Только мягкие светлые волосы Антона клокотали на ветру, а жесткая смоль
Тимура, прихваченная ленточкой, лишь упруго плющилась от самых сильных
порывов и тут же распрямлялась вновь.
- Слушай, Тимур, - негромко сказал Антон, - вот в Америке этой
пресловутой... Дакота, Омаха, Айова - это же все названия индейских племен
были когда-то. А теперь - штаты. В переводе с английского <штат> и значит
<государство>. Свой губернатор, свой сенат, свои законы... но ведь живут
вместе, не стреляют... Почему мы так не можем?
Какое-то мгновение казалось, что Тимур просто не слышал его слов.
Потом его выпуклые большие глаза хищно сощурились, и остро встали скулы.
- Потому, что мы вам, - непримиримо отчеканил он, - не индейцы!
И, повернувшись резко, так что автомат с уложенными на него руками
замотало влево-вправо, он пошагал к своим. Из чеченского автобуса слышались
громкая чужая речь и хохот. Тимур и его команда, почему-то подумала Ася. И
снова на какое-то время отключилась.
<Пазик>, завывая и исступленно вертя колесами, елозил по разводьям
грязи, пробуксовывал; его несло то вправо, то влево. На соседних сиденьях
смеялись, плакали, курили, ругались и молчали. Снова принялся моросить
дождь, явно грозя усилиться и вовсе потопить упрямо плывущего жестяного
жука; стекла покрылись дрожащими изломчатыми струйками, и все, что было
снаружи, пропало совсем.
- Он кто? - спросила Ася. Антон ответил не сразу. Появилось в нем
какое-то металлическое спокойствие. Ладони его обнимали мамину руку и
гладили ее, баюкали - но отвечал он, будто... будто его враги допрашивали,
что ли.
- Солдат.
- А как это вы с ним так... сдружились?
И опять Антон долго молчал.
- Не убили друг друга.
Асю заколотило, но она сумела сдержать себя и, стараясь спрашивать
так же спокойно, как цедил свои ответы Антон, уточнила:
- Когда?
Пауза.
- Я в июне чуть не убежал. - Пауза. - Все уже шло как надо... ночь,
я снаружи, автомат в руках... - Пауза. - А тут он. Я его на мушку, и - руки
заколодило. Не могу... в безоружного. Постояли так с минуту, наверное, потом
я ствол опустил... и тогда он перехватил со спины. Я стою, как дурак, уже сам
теперь на мушке, и думаю: привет! Еще с минуту стоим. Потом он свой обратно
закинул и говорит: иди назад. И я пошел.
Дождь и впрямь усиливался. Крупные капли, словно летящие по ветру
пули, длинными кучными очередями секли боковые стекла.

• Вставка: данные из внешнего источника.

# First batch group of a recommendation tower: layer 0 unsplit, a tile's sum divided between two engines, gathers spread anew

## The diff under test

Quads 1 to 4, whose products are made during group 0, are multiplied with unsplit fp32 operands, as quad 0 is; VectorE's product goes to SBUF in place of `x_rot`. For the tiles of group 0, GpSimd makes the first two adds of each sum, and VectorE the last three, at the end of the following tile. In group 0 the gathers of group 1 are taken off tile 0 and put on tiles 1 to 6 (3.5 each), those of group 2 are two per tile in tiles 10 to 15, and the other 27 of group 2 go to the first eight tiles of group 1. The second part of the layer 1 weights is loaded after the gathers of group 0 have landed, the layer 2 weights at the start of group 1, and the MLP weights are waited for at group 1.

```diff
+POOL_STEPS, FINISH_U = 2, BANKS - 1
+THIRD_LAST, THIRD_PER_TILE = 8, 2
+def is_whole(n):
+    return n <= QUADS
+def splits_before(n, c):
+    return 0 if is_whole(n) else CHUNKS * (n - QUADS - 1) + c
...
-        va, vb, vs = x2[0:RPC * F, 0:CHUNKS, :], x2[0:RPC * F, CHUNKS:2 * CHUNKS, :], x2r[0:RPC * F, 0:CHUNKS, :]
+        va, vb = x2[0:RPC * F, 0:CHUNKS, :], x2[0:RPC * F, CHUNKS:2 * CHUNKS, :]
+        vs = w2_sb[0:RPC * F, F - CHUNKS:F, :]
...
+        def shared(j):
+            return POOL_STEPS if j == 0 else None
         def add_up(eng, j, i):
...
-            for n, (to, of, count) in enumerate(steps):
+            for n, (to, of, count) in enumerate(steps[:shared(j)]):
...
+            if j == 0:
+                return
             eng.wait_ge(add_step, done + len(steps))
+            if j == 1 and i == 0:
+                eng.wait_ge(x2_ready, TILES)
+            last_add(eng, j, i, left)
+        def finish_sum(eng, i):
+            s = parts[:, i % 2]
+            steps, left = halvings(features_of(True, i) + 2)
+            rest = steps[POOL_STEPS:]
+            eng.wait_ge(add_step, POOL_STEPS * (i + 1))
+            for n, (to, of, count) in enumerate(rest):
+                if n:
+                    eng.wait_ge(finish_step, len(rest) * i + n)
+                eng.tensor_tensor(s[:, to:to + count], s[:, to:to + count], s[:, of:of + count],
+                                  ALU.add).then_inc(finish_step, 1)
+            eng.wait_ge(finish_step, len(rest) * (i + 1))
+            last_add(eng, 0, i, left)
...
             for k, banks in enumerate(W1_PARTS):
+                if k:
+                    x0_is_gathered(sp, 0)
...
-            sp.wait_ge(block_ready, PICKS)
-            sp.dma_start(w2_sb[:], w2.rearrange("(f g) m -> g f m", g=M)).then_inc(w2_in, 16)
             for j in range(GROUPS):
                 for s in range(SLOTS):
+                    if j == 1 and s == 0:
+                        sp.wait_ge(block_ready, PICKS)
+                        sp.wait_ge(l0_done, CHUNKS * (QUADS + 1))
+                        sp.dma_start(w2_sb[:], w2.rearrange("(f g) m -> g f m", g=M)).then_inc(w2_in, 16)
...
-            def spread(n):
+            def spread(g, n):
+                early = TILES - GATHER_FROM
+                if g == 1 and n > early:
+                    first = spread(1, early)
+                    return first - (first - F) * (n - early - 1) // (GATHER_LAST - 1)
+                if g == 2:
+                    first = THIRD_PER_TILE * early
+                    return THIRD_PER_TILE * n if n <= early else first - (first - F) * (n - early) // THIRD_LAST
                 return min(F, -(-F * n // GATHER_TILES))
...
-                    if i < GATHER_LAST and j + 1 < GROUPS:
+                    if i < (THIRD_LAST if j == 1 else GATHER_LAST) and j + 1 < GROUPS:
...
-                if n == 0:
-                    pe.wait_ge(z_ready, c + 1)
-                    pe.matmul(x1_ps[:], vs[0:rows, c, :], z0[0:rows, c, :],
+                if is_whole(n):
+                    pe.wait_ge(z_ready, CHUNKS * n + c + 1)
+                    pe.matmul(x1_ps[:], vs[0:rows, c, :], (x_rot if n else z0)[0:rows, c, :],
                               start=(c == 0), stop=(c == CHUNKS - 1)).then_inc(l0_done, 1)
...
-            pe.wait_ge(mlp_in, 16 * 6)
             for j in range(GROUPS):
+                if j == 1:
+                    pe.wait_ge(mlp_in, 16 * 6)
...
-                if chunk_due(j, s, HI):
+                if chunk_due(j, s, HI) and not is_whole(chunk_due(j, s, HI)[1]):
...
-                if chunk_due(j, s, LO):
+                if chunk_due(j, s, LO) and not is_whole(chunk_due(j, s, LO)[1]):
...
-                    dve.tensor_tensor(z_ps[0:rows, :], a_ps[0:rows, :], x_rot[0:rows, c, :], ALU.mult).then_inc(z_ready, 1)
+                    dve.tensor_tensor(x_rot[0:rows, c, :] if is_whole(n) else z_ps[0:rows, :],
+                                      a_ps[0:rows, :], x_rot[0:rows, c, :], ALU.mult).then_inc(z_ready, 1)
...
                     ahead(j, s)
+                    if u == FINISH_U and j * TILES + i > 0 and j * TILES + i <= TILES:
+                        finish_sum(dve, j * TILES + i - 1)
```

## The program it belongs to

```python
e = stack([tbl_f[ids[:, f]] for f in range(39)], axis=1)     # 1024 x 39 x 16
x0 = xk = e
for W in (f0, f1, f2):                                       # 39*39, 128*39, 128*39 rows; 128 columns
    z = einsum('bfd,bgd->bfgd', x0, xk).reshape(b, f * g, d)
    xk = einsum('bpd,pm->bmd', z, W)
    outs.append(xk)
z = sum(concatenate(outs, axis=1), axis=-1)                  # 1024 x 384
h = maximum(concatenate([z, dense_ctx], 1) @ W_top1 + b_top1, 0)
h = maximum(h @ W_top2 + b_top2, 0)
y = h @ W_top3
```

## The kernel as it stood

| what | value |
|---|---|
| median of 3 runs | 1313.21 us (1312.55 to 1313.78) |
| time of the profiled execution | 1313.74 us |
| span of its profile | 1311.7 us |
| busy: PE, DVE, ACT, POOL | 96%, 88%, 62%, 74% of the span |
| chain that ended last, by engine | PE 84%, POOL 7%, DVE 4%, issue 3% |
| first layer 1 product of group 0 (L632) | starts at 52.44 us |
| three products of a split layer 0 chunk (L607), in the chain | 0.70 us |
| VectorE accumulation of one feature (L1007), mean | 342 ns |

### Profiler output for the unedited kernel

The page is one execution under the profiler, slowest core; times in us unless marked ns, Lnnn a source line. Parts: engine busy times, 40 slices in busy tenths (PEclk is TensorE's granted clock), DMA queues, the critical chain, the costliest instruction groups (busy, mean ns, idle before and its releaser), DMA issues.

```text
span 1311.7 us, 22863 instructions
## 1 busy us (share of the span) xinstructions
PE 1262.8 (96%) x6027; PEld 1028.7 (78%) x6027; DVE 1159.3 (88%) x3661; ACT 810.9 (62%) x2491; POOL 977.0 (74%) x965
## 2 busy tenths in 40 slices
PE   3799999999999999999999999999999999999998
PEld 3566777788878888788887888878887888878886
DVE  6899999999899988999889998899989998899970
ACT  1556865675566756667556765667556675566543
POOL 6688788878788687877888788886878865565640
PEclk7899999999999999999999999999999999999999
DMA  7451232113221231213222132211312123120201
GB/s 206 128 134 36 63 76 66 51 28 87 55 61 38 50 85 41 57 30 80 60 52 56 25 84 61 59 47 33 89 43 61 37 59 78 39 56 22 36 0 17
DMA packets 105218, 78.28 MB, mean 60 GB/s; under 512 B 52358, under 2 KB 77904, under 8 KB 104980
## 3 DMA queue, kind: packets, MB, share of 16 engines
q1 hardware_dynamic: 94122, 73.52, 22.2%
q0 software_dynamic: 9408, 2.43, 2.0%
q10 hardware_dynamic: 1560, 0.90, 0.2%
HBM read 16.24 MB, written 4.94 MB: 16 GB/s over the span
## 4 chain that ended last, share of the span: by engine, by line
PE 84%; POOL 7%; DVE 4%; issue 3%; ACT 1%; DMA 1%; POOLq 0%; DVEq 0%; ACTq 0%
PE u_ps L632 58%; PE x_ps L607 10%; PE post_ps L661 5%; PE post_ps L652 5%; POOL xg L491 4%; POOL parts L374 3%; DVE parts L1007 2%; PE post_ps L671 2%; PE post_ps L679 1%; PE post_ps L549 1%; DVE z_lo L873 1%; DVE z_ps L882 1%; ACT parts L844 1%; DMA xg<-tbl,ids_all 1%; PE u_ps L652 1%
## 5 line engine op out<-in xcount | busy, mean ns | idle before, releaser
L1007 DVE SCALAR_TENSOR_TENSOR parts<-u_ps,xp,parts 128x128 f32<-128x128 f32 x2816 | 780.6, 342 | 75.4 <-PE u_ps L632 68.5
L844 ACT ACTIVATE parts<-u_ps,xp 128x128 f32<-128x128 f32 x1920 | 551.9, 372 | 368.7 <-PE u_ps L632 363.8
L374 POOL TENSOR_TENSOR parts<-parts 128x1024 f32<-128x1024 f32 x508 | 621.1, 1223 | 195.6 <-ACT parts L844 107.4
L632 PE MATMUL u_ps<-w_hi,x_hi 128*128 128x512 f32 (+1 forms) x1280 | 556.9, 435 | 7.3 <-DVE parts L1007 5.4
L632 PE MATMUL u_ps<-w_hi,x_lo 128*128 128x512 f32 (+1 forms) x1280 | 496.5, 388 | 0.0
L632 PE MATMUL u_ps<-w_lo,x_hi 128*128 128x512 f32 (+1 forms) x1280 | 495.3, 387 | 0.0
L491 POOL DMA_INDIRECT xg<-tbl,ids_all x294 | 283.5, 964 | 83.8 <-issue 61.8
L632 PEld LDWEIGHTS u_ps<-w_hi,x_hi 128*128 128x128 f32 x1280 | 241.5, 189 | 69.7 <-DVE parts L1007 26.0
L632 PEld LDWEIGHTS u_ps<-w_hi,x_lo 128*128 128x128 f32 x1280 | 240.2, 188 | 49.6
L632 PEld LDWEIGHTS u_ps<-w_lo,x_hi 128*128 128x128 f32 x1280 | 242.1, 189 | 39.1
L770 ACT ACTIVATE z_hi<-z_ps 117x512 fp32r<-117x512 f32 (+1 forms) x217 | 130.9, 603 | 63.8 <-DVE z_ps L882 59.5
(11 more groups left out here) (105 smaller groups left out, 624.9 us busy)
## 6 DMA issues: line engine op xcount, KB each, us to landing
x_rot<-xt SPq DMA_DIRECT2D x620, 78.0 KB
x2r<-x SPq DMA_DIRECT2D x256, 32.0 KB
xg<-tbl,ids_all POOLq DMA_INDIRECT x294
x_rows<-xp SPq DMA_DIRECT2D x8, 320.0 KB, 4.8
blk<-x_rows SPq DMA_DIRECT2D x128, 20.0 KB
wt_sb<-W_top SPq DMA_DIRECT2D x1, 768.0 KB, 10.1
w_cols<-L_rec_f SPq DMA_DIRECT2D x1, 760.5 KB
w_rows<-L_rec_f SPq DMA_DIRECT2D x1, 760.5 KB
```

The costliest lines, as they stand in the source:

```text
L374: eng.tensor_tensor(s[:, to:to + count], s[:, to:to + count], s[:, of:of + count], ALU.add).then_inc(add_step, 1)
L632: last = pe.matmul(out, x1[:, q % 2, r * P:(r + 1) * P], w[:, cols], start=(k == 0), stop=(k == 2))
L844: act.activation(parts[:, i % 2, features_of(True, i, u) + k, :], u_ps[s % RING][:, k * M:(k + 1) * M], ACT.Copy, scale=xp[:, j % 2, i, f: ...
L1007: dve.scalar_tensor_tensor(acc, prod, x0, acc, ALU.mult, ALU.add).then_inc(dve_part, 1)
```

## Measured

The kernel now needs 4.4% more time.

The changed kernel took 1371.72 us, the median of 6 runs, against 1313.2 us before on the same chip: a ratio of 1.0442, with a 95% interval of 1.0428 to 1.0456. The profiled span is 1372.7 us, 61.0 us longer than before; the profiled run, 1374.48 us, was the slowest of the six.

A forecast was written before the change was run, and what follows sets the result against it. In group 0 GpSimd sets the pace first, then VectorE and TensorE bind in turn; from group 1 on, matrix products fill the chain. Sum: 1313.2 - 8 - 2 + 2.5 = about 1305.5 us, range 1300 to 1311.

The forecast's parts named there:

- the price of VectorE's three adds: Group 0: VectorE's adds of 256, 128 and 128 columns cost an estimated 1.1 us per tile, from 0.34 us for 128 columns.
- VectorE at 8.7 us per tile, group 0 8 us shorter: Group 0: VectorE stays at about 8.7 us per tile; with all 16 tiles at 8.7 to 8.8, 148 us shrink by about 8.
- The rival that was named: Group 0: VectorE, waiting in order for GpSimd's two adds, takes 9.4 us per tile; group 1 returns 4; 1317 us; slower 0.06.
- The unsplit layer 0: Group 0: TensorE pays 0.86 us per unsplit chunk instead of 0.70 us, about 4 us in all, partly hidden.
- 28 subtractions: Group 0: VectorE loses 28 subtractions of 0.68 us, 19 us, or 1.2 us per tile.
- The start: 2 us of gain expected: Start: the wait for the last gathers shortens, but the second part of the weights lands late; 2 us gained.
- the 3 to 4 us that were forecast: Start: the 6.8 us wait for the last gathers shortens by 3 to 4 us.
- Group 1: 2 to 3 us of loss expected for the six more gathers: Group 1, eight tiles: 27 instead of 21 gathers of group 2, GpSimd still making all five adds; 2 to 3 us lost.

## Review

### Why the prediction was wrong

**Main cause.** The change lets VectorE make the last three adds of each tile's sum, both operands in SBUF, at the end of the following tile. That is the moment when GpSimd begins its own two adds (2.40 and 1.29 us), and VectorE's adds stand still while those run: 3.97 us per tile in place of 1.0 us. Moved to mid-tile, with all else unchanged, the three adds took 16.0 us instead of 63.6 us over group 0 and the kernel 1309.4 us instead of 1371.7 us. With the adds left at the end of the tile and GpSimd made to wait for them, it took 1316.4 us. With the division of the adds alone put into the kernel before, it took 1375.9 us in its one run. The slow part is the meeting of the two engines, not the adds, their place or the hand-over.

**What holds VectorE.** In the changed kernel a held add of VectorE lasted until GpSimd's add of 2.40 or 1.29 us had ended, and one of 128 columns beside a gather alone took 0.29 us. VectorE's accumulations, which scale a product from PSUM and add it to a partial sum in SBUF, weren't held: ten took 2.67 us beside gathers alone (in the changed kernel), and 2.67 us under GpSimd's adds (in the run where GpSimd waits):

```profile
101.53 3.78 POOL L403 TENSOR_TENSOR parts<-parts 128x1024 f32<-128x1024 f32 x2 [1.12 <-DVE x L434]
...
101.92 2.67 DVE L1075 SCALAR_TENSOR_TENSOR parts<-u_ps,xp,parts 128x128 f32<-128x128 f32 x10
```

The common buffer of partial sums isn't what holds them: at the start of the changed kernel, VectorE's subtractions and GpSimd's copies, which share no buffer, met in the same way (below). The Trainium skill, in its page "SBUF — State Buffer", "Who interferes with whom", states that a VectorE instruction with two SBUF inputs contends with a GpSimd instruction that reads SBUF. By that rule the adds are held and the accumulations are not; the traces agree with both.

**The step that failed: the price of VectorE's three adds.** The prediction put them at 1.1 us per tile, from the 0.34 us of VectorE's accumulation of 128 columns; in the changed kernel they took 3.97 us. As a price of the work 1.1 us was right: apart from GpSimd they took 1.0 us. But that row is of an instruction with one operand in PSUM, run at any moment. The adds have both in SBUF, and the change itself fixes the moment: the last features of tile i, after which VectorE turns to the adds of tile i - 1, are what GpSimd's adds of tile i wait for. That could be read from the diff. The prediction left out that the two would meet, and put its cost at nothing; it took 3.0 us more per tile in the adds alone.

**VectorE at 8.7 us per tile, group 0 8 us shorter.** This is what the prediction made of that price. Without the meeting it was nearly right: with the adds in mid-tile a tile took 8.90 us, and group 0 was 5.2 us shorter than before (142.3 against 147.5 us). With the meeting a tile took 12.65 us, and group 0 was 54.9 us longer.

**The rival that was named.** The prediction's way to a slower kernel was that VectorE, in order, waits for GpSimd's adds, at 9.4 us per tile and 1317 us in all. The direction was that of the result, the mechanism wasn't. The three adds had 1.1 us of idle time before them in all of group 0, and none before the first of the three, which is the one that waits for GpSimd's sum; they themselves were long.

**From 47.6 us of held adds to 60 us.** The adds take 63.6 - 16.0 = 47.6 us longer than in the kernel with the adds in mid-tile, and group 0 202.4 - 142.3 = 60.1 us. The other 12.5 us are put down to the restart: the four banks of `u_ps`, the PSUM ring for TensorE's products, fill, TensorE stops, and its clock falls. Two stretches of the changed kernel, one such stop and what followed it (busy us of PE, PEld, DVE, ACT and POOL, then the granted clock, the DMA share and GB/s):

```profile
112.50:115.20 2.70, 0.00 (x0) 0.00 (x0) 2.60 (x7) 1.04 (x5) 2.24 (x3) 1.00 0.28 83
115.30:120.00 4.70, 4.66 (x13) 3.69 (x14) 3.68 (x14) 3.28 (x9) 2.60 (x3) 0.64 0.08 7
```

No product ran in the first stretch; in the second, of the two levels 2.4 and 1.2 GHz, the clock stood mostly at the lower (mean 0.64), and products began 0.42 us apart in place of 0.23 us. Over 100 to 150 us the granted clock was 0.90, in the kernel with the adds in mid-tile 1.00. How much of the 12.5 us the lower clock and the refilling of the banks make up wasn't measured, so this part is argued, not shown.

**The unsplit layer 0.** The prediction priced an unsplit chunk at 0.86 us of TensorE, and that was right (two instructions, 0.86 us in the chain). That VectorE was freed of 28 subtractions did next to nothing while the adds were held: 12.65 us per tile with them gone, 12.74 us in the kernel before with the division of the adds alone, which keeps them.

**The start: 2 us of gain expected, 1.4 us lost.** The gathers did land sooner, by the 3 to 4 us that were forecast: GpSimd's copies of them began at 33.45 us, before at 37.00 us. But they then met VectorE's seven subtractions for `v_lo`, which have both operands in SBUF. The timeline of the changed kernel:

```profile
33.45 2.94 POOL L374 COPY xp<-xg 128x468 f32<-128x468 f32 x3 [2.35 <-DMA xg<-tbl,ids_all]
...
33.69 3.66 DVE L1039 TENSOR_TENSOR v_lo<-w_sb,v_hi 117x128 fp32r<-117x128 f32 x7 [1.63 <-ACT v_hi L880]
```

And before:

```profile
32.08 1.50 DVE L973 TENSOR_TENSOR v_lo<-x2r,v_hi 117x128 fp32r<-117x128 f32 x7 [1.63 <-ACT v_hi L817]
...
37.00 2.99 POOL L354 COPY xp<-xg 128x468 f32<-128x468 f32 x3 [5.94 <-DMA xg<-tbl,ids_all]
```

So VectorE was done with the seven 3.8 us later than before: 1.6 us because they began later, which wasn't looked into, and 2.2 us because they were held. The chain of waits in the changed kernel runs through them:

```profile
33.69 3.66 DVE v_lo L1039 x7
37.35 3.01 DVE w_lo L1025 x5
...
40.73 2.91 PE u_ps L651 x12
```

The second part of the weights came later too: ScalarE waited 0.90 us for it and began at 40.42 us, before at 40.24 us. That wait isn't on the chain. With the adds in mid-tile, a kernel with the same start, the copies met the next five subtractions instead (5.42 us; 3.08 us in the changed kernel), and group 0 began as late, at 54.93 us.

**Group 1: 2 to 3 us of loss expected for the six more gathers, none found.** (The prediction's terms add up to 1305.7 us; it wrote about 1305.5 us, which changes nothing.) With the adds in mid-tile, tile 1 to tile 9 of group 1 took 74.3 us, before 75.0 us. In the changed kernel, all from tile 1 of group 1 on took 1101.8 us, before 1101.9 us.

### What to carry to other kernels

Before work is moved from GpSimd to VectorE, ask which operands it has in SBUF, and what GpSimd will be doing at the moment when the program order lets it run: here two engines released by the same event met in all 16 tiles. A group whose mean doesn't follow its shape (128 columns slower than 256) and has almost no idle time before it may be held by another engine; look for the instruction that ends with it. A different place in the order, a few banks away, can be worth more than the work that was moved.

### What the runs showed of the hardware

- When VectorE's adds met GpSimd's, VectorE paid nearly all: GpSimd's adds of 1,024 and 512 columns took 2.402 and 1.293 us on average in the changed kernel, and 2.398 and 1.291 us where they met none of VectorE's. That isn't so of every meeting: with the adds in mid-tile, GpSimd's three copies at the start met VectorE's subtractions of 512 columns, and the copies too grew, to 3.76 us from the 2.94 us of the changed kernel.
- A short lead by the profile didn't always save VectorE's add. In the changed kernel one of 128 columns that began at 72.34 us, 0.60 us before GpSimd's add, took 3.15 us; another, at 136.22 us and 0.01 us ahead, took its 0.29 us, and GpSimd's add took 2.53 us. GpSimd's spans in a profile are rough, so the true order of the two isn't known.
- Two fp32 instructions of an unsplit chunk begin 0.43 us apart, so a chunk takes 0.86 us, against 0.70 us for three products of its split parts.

Наверное, не надо было об этом спрашивать... но и не спрашивать
нельзя. Нельзя бояться того, что было. И нельзя бояться знать то, что было.
- А до плена, - спросила Ася, - в бою... Мог?
Пауза.
- Стрелял, - нехотя сказал Антон. - И даже попадал.
Пауза. Слышно было, как, обернувшись из водительской кабины к
одному из военных, водитель орет, пытаясь перекричать отчаянный вой
перегретого мотора: <До асфальта еще километра два! Повязнем, не доедем!>
- Вернемся в Питер - я креститься буду, - вдруг сказал Антон.
Тут уже Ася не сразу нашлась, что ответить.
- Ты уверовал? - спокойно спросила она потом.
- Не знаю... - Впервые в голосе Антона проглянуло что-то
мальчишеское, почти детское. - Верую, Господи, помоги моему неверию...
Обещал. С нами там один молодой батюшка попал... мы с ним много
разговаривали. Я ему обещал. Если живым выберусь и тебя увижу - обещал
креститься.
- Бог в помощь, - проговорила Ася тихо, едва слышно в шуме. - А
он... его не отпустили?
Пауза.
- Его замучили, - сказал Антон нехотя. И через несколько
мгновений добавил для полной ясности: - Он умер.